Lazy more and query optimization in Polars is a great tool for saving on memory allocations and CPU usage for a single data frame. I wonder if there is a way to do this for multiple lazy frames as:

lpdf1 = pdf1.lazy()
lpdf2 = pdf2.lazy()

result_lpdf = -lpdf1/lpdf2
result_pdf = result_lpdf.collect()

The above code will not run, as division and negation is not implemented for LazyFrame.

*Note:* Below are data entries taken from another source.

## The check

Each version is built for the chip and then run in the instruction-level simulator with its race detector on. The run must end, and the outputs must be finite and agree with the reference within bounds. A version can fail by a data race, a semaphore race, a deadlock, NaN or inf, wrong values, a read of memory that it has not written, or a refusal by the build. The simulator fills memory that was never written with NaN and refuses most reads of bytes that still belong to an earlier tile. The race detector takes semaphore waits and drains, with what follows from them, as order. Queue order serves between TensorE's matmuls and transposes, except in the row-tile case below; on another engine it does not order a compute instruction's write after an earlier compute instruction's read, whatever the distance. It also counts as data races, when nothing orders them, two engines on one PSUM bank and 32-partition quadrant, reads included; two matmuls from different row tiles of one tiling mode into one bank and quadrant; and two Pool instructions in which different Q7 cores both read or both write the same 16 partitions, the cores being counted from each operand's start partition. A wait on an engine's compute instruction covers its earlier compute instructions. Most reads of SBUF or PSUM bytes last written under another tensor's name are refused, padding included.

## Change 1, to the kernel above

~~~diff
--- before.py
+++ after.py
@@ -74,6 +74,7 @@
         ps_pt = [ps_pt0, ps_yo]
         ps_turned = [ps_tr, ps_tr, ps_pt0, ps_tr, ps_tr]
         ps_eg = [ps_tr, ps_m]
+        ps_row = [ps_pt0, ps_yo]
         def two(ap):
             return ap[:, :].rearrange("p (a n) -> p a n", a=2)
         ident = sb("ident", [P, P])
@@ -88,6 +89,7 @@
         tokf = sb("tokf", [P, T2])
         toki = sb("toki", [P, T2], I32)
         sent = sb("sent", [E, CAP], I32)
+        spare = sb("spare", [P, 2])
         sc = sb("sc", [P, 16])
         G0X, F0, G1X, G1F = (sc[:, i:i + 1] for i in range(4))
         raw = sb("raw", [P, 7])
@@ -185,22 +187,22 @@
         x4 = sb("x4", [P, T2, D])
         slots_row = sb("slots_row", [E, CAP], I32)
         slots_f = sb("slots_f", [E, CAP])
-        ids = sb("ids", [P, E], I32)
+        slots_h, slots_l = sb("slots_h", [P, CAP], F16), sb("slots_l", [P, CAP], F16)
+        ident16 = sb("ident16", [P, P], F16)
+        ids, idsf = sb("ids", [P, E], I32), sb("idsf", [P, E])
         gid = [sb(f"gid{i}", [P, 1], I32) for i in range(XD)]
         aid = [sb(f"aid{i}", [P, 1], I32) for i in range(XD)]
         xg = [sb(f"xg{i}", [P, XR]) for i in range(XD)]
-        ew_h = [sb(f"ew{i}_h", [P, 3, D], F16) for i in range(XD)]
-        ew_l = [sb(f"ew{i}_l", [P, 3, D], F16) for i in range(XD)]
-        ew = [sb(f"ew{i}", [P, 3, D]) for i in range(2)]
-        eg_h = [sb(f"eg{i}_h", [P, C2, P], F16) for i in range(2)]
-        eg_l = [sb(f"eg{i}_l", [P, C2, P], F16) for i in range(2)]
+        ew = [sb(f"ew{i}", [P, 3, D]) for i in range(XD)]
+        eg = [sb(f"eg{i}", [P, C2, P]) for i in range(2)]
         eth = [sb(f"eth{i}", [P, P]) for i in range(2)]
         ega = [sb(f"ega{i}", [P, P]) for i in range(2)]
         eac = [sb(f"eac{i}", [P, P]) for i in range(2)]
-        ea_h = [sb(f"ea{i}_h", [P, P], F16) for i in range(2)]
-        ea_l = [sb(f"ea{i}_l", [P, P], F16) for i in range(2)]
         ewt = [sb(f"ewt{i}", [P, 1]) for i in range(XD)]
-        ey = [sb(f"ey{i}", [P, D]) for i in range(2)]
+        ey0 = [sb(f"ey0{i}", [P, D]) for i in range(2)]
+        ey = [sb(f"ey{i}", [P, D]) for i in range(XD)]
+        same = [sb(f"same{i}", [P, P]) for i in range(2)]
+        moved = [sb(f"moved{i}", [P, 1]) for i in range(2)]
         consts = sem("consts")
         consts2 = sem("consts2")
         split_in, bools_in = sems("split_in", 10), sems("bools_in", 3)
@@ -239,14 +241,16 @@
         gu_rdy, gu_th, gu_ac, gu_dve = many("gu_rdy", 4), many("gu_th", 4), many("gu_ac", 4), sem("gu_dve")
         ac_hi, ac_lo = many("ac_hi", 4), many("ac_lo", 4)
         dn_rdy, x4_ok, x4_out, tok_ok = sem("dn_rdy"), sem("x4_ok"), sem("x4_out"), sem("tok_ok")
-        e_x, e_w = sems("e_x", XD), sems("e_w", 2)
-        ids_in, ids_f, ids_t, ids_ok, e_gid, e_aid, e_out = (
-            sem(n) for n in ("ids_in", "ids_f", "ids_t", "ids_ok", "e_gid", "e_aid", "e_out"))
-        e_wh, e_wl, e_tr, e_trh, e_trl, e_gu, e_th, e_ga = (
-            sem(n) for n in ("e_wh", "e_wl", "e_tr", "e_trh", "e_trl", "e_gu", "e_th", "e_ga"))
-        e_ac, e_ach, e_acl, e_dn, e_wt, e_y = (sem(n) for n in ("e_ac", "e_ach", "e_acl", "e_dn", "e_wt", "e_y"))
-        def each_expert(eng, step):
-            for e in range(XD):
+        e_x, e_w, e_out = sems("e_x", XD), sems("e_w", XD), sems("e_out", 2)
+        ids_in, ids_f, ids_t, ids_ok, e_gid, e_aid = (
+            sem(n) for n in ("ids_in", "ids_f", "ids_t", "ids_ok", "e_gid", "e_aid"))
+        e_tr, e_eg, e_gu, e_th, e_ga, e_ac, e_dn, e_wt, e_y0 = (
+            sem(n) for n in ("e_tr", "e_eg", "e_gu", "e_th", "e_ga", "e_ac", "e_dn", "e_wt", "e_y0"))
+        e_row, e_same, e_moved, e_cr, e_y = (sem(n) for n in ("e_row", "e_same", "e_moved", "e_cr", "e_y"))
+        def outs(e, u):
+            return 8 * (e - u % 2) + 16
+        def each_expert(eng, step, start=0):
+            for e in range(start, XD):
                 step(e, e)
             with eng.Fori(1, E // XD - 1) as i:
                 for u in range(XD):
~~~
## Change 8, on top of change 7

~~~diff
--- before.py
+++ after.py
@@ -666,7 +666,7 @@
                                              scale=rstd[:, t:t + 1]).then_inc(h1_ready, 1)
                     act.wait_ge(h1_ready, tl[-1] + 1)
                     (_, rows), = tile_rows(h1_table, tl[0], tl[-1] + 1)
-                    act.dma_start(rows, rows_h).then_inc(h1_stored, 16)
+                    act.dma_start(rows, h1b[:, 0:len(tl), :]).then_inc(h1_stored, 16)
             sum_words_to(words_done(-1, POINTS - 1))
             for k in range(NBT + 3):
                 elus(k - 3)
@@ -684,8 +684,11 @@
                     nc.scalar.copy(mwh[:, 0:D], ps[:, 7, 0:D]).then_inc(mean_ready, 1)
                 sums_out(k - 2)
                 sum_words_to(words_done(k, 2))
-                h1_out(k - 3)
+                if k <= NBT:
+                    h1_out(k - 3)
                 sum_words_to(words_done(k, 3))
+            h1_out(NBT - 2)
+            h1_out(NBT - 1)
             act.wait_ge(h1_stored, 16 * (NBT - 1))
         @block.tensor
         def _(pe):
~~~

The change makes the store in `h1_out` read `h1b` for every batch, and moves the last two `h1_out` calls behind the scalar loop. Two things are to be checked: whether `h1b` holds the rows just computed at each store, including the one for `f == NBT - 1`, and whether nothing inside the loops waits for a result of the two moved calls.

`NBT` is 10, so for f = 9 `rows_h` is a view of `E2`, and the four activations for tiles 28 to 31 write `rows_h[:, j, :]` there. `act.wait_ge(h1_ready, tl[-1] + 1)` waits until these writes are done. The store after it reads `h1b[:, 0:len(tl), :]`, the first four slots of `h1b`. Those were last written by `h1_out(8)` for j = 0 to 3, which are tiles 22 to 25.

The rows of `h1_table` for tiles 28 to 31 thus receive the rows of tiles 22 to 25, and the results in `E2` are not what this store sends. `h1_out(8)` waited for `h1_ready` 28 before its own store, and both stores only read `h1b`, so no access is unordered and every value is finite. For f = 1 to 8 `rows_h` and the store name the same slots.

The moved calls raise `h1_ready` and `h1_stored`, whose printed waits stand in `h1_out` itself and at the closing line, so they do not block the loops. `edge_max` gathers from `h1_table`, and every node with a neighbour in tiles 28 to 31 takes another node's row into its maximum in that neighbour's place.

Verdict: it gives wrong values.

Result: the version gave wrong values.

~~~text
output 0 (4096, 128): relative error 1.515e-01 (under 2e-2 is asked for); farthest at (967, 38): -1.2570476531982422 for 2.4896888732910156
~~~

Yet my aim would be to create the new result_pdf frame without creating temporary frames for division, then yet another for negation (as it would be the case in pandas and numpy).

I'm trying to get some performance improvement relative to -pdf1/pdf2, on frames of size (283681, 93). Any suggestions are welcome.

CodePudding user response:

You can use .with_context()

Adding a suffix to one set of columns allows you to distinguish between them.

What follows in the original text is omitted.